Die Bundesregierung und das Robert-Koch-Institut sprechen spätestens seit dem 10. März 2020 von einer „Epidemie“. Eine gerichtliche Entscheidung, ob das Coronavirus ein Fall „höherer Gewalt“ ist und ab welchem Zeitpunkt sowie für welche Regionen im Einzelnen davon auszugehen ist, steht jedoch noch aus.
Rechtlich bedeutet das Vorliegen höherer Gewalt, dass der jeweils Leistungspflichtige regelmäßig für die Zeit des Force Majeure-Ereignisses von seiner Pflicht zur Leistung vorübergehend frei wird bzw. sich Leistungsfristen verlängern können. Damit treffen die Auswirkungen und Schäden des Force Majeure-Ereignisses die Parteien jeweils selbst. Je nach Gestaltung der Klausel ist es den Parteien erlaubt, sich bei länger anhaltenden Leistungshindernissen auch vom Vertrag zu lösen. Zu berücksichtigen ist aber, dass die zur charakteristischen Leistung (Lieferung, Veranstaltungsdurchführung, Transport usw.) verpflichtete Partei alles Zumutbare tun muss, um den Eintritt des Force Majeure-Ereignisses zu verhindern bzw. zu überwinden. Sie bzw. Ihr Unternehmen treffen insoweit insbesondere Vorsorge-, Sorgfalts- und u.U. Ersatzbeschaffungspflichten. Daher schließt ein generelles Force Majeure-Ereignis auch nicht ohne weiteres Schadensersatzansprüche des Vertragspartners aus. Dies gilt vor allem dann, wenn eine Garantie oder ein besonderes Leistungsrisiko übernommen wurde.
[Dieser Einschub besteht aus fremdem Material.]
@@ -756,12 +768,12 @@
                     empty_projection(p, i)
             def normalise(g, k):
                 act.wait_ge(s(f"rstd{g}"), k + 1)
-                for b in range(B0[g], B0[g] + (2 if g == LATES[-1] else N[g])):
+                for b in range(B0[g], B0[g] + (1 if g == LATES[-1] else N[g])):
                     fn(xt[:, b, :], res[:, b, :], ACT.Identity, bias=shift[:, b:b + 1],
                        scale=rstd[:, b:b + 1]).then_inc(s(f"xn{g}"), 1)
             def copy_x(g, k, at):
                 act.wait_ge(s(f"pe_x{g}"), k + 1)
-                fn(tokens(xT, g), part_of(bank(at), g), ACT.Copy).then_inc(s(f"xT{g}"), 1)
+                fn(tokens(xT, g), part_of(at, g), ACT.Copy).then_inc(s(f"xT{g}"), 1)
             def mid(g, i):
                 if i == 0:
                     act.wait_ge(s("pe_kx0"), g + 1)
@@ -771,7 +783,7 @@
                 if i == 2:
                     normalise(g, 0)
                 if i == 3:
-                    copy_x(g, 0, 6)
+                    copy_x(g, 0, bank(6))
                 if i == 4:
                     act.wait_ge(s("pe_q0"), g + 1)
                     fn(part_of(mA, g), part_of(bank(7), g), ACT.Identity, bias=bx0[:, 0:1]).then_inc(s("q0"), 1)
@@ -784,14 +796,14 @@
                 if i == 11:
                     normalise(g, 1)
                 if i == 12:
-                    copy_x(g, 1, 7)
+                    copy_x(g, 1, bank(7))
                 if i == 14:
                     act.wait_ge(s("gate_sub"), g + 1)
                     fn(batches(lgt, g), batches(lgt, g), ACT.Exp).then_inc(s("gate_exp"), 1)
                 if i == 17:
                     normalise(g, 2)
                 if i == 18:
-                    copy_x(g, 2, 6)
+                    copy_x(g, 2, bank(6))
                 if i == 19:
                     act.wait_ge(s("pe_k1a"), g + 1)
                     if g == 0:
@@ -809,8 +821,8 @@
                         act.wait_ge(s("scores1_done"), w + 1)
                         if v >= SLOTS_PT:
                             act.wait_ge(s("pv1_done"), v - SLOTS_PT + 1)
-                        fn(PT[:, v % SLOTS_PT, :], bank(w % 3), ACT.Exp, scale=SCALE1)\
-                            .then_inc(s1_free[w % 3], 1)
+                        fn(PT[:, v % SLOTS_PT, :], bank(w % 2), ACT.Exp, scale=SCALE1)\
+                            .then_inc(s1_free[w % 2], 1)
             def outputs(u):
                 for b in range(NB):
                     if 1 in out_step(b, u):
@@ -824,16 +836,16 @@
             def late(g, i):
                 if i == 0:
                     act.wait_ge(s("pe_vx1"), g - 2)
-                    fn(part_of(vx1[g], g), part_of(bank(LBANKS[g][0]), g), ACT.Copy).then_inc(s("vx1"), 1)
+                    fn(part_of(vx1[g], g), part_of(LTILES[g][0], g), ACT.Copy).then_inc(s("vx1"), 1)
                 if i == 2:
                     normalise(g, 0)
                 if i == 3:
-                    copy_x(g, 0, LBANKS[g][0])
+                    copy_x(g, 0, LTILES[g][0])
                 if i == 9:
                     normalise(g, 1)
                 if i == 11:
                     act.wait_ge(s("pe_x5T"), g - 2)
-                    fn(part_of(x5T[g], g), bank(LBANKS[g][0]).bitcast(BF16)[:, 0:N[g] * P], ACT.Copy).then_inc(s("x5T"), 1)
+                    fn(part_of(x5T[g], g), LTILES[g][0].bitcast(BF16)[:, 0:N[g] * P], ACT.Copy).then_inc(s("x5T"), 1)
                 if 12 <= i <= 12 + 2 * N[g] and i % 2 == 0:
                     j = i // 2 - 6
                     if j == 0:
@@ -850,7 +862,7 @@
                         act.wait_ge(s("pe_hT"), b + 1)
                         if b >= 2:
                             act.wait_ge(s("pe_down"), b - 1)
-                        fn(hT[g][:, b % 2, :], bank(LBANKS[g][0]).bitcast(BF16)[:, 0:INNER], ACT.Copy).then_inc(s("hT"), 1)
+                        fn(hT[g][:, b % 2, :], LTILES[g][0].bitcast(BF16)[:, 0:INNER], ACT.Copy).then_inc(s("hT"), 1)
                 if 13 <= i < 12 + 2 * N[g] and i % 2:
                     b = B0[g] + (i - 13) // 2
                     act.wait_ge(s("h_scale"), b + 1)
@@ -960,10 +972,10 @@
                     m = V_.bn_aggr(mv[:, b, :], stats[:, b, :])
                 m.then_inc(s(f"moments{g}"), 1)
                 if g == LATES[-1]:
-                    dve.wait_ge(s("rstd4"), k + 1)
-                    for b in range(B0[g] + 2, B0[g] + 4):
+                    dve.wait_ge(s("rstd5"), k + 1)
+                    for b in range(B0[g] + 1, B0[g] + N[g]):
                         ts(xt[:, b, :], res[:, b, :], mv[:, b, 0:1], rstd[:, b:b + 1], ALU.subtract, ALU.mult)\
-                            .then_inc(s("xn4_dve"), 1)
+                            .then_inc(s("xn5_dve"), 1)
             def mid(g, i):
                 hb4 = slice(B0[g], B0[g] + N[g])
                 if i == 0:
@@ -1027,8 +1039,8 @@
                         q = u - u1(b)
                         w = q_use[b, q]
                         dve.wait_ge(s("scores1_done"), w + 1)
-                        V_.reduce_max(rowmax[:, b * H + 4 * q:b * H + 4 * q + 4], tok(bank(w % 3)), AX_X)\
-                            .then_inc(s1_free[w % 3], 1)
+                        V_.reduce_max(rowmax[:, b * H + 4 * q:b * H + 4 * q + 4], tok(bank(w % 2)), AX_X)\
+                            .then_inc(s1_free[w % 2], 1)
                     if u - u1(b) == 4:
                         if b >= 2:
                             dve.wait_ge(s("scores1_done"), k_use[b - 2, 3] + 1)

Trotz des generellen Pandemiecharakters des Coronavirus im jetzigen Stadium des Ausbruchs muss außerdem stets im Einzelfall geprüft werden:
Enthält das jeweilige Vertragsverhältnis eine Force-Majeure-Klausel?
Erfasst diese explizit oder im Zuge der Auslegung Pandemien und Epidemien?
Ist das konkrete Leistungshindernis (Produktions- oder Lieferungsausfall, Transportprobleme, Veranstaltungsabsage usw.) unmittelbar (z.B. aufgrund behördlicher Schließungsanordnung der Produktionsanlage oder Veranstaltungsverbot) oder nur mittelbar auf das Coronavirus zurückzuführen? Die Übergänge können – auch aufgrund der sich stetig ändernden Sach- und Erkenntnislage – fließend sein.
Darüber hinaus können Force Majeure-Klauseln, die zu weitgehend geregelt sind, in Form von Allgemeinen Geschäftsbedingungen unwirksam sein. Unter Umständen kann dies dazu führen, dass sich derjenige, der die Allgemeinen Geschäftsbedingungen gestellt hat, nicht auf „Force Majeure“ aufgrund der Auswirkungen des Coronavirus berufen kann.
Schlussendlich muss die Vertragspartei, die sich auf Force Majeure wegen des Coronavirus beruft, alle Informations-, Anzeige- und Nachweispflichten einhalten. Daher sollte eine Force Majeure-Einwendung nicht nur rechtzeitig, sondern auch in rechtlicher als auch tatsächlicher Hinsicht fundiert erfolgen.